蔣振南不管他們是什麽表情,就轉頭對着林月蘭輕輕說道,“月兒姑娘,我們進去吧!”
兩位一直作雕狀衙役,聽到蔣振南說進去之後,立即反應過來點頭道,“對,對,林姑娘,我們先進去,我們先進去。就像你說的,是非曲直,公道自在人心。”
他們倆也不曾想到,在半路上就有人搶先說着一個孩子不孝,但是這還沒有進衙門,隻能說是他們之間的家務事,他們也不好插嘴。
李翠花和周桂香與其他人一樣,被蔣振南那淩厲的氣勢震撼,呆愣着,不知所以。
等林月蘭和蔣振南他們進衙門之後,李翠花倒是認爲已經把林月蘭的“不孝不敬”宣揚了出去,之于他們可是大大的有利。
隻是周桂香瞧着他們那昂揚又沉靜的背影,心頭隐隐感覺到某些不安,可是又不知道這種不安到底來源于哪裏?
“不,不可能的。”周桂香在心裏搖頭否認這種不安,“在衙門裏,隻要父母告了不孝,那就誰也甭想逃脫這種罪名。”
林月蘭和蔣振南走進縣衙大堂,就感受到了一種莊重和威嚴。
明鏡高懸之下,周縣令端正的坐在那案桌前,兩邊的衙役拿着木棍嚴謹的站着,神情嚴肅認真。
“大人,被告林月蘭帶到!”李衙役抱手向周縣令彙報道。
周縣令點了點頭,随後拿着驚堂木,重重的拍了一下,威嚴的道,“升堂!”
他的話一落下,兩邊的衙役,就拿着棍子蹬着地上,嘴裏大聲洪亮的喊道,“威武!”
等聲音一停下,周縣令就立馬喝問着林月蘭,“來者可是林家村林月蘭?”
林月蘭抱手對着周縣令說道,“是。民女就是林家村林月蘭!”她跪天跪地,就是不跪任何人!
周縣令看到林月蘭隻是站着,卻沒有跪下回話,眉頭輕輕皺了皺,瞧着有所不滿,但看到林月蘭旁邊站着的蔣振南時,隻能把這些不滿斂了斂,然後,不露聲色的對着林三牛喝問道,“林三牛,站在你面前的可是你口中的要狀告的大女兒——林月蘭?”
林三牛生平每一次見到除鎮長官差之外的最大官員,因此無論是心裏還是面上,都不免緊張害怕和不安的。

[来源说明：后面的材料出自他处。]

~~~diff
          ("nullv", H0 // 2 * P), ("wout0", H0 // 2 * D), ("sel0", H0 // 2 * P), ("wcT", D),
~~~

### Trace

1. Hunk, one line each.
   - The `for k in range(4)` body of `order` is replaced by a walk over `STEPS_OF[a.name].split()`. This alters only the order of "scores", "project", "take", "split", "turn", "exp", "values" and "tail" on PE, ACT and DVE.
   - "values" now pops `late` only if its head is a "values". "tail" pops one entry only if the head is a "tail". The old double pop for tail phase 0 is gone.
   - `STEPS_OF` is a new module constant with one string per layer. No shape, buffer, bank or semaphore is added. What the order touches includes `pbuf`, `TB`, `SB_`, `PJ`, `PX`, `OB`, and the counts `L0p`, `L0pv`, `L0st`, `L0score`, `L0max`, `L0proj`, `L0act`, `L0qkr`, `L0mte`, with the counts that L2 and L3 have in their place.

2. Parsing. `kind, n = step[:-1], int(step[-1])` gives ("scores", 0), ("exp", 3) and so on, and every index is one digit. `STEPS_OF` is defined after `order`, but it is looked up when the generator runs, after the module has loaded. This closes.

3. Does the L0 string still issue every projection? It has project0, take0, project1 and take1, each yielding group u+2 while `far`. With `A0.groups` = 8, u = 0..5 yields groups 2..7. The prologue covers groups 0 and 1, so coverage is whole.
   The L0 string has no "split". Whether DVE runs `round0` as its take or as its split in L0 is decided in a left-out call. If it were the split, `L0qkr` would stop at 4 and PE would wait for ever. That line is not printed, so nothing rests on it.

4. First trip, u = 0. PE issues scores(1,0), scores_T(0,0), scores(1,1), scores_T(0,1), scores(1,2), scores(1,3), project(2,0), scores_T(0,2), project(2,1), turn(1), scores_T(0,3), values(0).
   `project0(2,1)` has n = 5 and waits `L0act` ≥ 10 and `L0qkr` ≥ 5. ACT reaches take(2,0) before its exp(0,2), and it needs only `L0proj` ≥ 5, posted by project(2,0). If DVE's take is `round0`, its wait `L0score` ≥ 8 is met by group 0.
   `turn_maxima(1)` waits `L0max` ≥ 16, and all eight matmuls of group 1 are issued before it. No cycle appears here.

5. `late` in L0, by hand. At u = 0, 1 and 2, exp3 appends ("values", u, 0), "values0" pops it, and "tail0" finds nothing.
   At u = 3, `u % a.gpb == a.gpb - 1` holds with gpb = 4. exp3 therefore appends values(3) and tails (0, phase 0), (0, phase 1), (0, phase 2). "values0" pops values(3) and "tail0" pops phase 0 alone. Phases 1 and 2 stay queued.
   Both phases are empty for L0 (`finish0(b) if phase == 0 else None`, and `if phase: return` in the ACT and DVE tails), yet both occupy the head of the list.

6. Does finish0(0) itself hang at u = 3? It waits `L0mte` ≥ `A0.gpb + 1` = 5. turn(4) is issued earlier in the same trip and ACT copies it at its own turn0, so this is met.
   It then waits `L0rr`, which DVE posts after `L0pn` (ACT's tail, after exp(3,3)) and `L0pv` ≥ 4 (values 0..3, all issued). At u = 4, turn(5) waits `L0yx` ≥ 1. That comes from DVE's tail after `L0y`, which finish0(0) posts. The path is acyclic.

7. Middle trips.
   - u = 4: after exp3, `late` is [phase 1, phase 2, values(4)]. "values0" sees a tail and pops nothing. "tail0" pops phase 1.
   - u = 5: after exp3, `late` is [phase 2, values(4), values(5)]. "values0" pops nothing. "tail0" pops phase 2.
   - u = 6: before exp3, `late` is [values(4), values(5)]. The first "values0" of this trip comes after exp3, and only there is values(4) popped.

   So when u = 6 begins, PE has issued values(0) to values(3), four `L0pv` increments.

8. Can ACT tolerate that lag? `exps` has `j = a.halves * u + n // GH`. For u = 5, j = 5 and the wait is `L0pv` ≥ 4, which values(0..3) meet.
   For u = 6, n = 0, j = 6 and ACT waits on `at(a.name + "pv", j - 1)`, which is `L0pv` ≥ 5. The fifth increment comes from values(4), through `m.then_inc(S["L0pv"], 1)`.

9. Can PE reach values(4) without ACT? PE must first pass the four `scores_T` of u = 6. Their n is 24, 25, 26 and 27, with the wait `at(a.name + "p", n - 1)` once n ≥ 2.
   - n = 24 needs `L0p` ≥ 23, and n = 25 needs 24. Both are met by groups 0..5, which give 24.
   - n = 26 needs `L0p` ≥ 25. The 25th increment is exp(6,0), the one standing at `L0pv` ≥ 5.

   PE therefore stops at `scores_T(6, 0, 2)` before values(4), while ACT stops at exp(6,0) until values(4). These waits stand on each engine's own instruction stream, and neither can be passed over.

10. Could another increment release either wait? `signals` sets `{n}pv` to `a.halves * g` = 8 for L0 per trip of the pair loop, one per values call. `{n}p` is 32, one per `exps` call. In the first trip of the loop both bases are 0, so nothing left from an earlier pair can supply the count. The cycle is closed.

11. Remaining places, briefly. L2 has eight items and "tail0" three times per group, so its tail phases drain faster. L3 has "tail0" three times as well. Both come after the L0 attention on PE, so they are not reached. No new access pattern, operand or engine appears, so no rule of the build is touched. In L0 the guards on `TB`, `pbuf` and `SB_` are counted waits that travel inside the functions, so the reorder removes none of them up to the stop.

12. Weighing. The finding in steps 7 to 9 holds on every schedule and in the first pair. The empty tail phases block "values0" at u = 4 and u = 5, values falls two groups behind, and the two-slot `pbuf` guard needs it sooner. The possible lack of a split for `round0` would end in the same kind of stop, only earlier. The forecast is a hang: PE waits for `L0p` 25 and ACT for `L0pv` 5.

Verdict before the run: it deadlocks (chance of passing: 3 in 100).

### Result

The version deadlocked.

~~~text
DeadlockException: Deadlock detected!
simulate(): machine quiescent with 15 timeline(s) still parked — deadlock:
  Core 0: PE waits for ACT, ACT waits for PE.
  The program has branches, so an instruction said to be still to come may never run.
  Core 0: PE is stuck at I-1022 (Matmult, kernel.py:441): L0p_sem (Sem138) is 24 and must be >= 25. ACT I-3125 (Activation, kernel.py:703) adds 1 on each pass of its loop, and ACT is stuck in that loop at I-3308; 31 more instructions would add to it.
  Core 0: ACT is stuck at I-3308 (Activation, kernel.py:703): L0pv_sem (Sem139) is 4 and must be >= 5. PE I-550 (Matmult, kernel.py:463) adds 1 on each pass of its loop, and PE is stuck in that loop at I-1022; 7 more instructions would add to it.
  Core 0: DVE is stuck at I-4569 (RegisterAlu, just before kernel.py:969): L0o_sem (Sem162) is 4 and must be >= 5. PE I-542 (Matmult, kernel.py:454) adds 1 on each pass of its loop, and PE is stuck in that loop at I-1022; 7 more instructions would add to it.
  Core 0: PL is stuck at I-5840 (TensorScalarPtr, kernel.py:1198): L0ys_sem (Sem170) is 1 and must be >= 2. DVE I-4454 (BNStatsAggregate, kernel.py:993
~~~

他有些哆嗦結巴的回話道,“回……回大人,這……這就是草民大女兒林月蘭!”
周縣令立即回過頭來問林月蘭,“林月蘭,這個林家村的林三牛,可是你親爹?”
隻是出乎周縣令預料的是,林月蘭卻是直接回答的,“回大人,不是!”
那些旁聽的人一陣驚訝,随即驚呼起來,“怎麽回事?這個叫林三牛的人不是狀告他的大女兒林月蘭不孝的嗎?現在這個人明明就是林家村林月蘭,一個承認是,一個承認不是?”
當然,那些旁聽的人,更偏向于林三牛。
因爲沒有誰,不是親父母,竟然去告一個陌生人的。
周縣令是知道内情的。
說實話,像林月蘭遇到這樣的冷血無情麻木愚孝的父母,他都替林月蘭可憐呢。
但是,法大于情。
而在龍宴國,“孝之法”更是固制在每一個人頭上,不得反抗。
皇親國戚是,高官貴族是,那些小官小吏是,這些平民百姓更是,沒人能越過它去。
周縣令神情嚴肅嚴厲的喝道,“大膽林月蘭,證人證詞在此,竟然在本縣衙内欺瞞本官,該當何罪?”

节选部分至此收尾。